- _To do_: The response must consist of all the entries, duplicated without alteration.

(Beginning of Information supplied)

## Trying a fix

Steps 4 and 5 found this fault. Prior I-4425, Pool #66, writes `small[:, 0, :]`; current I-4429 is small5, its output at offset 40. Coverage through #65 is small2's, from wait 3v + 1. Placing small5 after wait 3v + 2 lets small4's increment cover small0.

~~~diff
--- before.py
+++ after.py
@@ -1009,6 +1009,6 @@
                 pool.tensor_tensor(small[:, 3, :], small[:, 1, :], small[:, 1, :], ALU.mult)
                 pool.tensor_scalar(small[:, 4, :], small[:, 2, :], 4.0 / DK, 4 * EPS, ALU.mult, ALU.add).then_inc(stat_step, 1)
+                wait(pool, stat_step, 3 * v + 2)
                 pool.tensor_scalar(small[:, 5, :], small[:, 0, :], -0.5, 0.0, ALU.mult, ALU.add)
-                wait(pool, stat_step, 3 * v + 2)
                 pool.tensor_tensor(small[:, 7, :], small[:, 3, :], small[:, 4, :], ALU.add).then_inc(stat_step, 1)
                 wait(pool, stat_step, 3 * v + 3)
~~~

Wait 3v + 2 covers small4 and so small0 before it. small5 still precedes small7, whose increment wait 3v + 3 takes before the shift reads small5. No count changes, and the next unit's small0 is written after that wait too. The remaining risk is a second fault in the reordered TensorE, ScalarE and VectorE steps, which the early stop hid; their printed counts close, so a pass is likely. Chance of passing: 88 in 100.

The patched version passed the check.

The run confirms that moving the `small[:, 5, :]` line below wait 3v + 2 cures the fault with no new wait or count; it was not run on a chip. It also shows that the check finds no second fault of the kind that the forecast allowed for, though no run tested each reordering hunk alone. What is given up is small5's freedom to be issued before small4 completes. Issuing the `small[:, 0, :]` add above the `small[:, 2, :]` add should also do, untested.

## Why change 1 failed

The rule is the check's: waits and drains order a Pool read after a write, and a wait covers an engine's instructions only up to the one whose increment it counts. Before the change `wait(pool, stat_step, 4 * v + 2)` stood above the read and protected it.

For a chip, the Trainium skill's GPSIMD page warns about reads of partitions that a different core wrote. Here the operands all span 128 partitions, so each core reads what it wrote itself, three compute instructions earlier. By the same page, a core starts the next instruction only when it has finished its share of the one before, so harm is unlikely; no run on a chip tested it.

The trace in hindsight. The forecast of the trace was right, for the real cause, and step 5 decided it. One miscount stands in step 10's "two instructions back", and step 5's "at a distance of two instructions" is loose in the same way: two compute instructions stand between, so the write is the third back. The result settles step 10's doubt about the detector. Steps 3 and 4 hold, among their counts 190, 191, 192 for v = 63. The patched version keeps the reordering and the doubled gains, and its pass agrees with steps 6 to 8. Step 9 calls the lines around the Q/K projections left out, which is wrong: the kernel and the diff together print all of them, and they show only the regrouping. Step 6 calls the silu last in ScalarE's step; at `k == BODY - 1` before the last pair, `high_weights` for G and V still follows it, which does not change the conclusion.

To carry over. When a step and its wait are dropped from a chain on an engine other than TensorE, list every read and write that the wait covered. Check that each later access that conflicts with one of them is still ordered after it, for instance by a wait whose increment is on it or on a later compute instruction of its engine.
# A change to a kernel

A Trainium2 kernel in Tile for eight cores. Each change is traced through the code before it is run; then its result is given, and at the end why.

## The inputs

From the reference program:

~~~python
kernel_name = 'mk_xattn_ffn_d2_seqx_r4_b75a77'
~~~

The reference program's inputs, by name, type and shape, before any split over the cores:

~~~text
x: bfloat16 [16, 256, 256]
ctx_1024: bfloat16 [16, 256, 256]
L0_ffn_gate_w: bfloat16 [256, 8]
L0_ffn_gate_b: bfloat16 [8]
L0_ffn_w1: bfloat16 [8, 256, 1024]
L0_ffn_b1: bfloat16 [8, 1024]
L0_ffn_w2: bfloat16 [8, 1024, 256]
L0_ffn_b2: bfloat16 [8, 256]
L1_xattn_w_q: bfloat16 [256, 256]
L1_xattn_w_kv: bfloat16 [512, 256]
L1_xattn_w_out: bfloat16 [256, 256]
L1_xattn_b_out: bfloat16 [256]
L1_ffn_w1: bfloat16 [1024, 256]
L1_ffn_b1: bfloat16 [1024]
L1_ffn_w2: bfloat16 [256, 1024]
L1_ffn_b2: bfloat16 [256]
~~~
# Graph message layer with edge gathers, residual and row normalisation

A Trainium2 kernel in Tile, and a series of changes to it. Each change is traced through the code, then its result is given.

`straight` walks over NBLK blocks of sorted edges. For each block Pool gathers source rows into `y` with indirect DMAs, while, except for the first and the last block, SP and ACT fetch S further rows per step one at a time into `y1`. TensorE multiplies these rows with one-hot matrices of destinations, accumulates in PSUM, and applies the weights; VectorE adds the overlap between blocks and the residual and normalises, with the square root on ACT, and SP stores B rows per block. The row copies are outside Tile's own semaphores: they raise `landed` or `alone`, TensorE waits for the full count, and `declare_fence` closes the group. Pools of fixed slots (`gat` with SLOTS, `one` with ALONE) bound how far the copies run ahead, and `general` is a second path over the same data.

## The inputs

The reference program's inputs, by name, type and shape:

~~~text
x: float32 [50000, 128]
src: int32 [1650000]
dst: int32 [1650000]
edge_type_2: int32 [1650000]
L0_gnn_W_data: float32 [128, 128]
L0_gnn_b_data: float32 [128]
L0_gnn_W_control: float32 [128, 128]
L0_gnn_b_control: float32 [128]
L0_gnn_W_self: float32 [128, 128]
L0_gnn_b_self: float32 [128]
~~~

(End of Information supplied)

- _Problem solution_:
## Trying a fix

Steps 4 and 5 found this fault. Prior I-4425, Pool #66, writes `small[:, 0, :]`; current I-4429 is small5, its output at offset 40. Coverage through #65 is small2's, from wait 3v + 1. Placing small5 after wait 3v + 2 lets small4's increment cover small0.

~~~diff
--- before.py
+++ after.py
@@ -1009,6 +1009,6 @@
                 pool.tensor_tensor(small[:, 3, :], small[:, 1, :], small[:, 1, :], ALU.mult)
                 pool.tensor_scalar(small[:, 4, :], small[:, 2, :], 4.0 / DK, 4 * EPS, ALU.mult, ALU.add).then_inc(stat_step, 1)
+                wait(pool, stat_step, 3 * v + 2)
                 pool.tensor_scalar(small[:, 5, :], small[:, 0, :], -0.5, 0.0, ALU.mult, ALU.add)
-                wait(pool, stat_step, 3 * v + 2)
                 pool.tensor_tensor(small[:, 7, :], small[:, 3, :], small[:, 4, :], ALU.add).then_inc(stat_step, 1)
                 wait(pool, stat_step, 3 * v + 3)
~~~

Wait 3v + 2 covers small4 and so small0 before it. small5 still precedes small7, whose increment wait 3v + 3 takes before the shift reads small5. No count changes, and the next unit's small0 is written after that wait too. The remaining risk is a second fault in the reordered TensorE, ScalarE and VectorE steps, which the early stop hid; their printed counts close, so a pass is likely. Chance of passing: 88 in 100.

The patched version passed the check.

The run confirms that moving the `small[:, 5, :]` line below wait 3v + 2 cures the fault with no new wait or count; it was not run on a chip. It also shows that the check finds no second fault of the kind that the forecast allowed for, though no run tested each reordering hunk alone. What is given up is small5's freedom to be issued before small4 completes. Issuing the `small[:, 0, :]` add above the `small[:, 2, :]` add should also do, untested.

## Why change 1 failed

The rule is the check's: waits and drains order a Pool read after a write, and a wait covers an engine's instructions only up to the one whose increment it counts. Before the change `wait(pool, stat_step, 4 * v + 2)` stood above the read and protected it.

For a chip, the Trainium skill's GPSIMD page warns about reads of partitions that a different core wrote. Here the operands all span 128 partitions, so each core reads what it wrote itself, three compute instructions earlier. By the same page, a core starts the next instruction only when it has finished its share of the one before, so harm is unlikely; no run on a chip tested it.

The trace in hindsight. The forecast of the trace was right, for the real cause, and step 5 decided it. One miscount stands in step 10's "two instructions back", and step 5's "at a distance of two instructions" is loose in the same way: two compute instructions stand between, so the write is the third back. The result settles step 10's doubt about the detector. Steps 3 and 4 hold, among their counts 190, 191, 192 for v = 63. The patched version keeps the reordering and the doubled gains, and its pass agrees with steps 6 to 8. Step 9 calls the lines around the Q/K projections left out, which is wrong: the kernel and the diff together print all of them, and they show only the regrouping. Step 6 calls the silu last in ScalarE's step; at `k == BODY - 1` before the last pair, `high_weights` for G and V still follows it, which does not change the conclusion.

To carry over. When a step and its wait are dropped from a chain on an engine other than TensorE, list every read and write that the wait covered. Check that each later access that conflicts with one of them is still ordered after it, for instance by a wait whose increment is on it or on a later compute instruction of its engine.
# A change to a kernel

A Trainium2 kernel in Tile for eight cores. Each change is traced through the code before it is run; then its result is given, and at the end why.

## The inputs

From the reference program:

~~~python
kernel_name = 'mk_xattn_ffn_d2_seqx_r4_b75a77'
~~~

The reference program's inputs, by name, type and shape, before any split over the cores:

~~~text
x: bfloat16 [16, 256, 256]
ctx_1024: bfloat16 [16, 256, 256]
L0_ffn_gate_w: bfloat16 [256, 8]
L0_ffn_gate_b: bfloat16 [8]
L0_ffn_w1: bfloat16 [8, 256, 1024]
L0_ffn_b1: bfloat16 [8, 1024]
L0_ffn_w2: bfloat16 [8, 1024, 256]
L0_ffn_b2: bfloat16 [8, 256]
L1_xattn_w_q: bfloat16 [256, 256]
L1_xattn_w_kv: bfloat16 [512, 256]
L1_xattn_w_out: bfloat16 [256, 256]
L1_xattn_b_out: bfloat16 [256]
L1_ffn_w1: bfloat16 [1024, 256]
L1_ffn_b1: bfloat16 [1024]
L1_ffn_w2: bfloat16 [256, 1024]
L1_ffn_b2: bfloat16 [256]
~~~
# Graph message layer with edge gathers, residual and row normalisation

A Trainium2 kernel in Tile, and a series of changes to it. Each change is traced through the code, then its result is given.

`straight` walks over NBLK blocks of sorted edges. For each block Pool gathers source rows into `y` with indirect DMAs, while, except for the first and the last block, SP and ACT fetch S further rows per step one at a time into `y1`. TensorE multiplies these rows with one-hot matrices of destinations, accumulates in PSUM, and applies the weights; VectorE adds the overlap between blocks and the residual and normalises, with the square root on ACT, and SP stores B rows per block. The row copies are outside Tile's own semaphores: they raise `landed` or `alone`, TensorE waits for the full count, and `declare_fence` closes the group. Pools of fixed slots (`gat` with SLOTS, `one` with ALONE) bound how far the copies run ahead, and `general` is a second path over the same data.

## The inputs

The reference program's inputs, by name, type and shape:

~~~text
x: float32 [50000, 128]
src: int32 [1650000]
dst: int32 [1650000]
edge_type_2: int32 [1650000]
L0_gnn_W_data: float32 [128, 128]
L0_gnn_b_data: float32 [128]
L0_gnn_W_control: float32 [128, 128]
L0_gnn_b_control: float32 [128]
L0_gnn_W_self: float32 [128, 128]
L0_gnn_b_self: float32 [128]
~~~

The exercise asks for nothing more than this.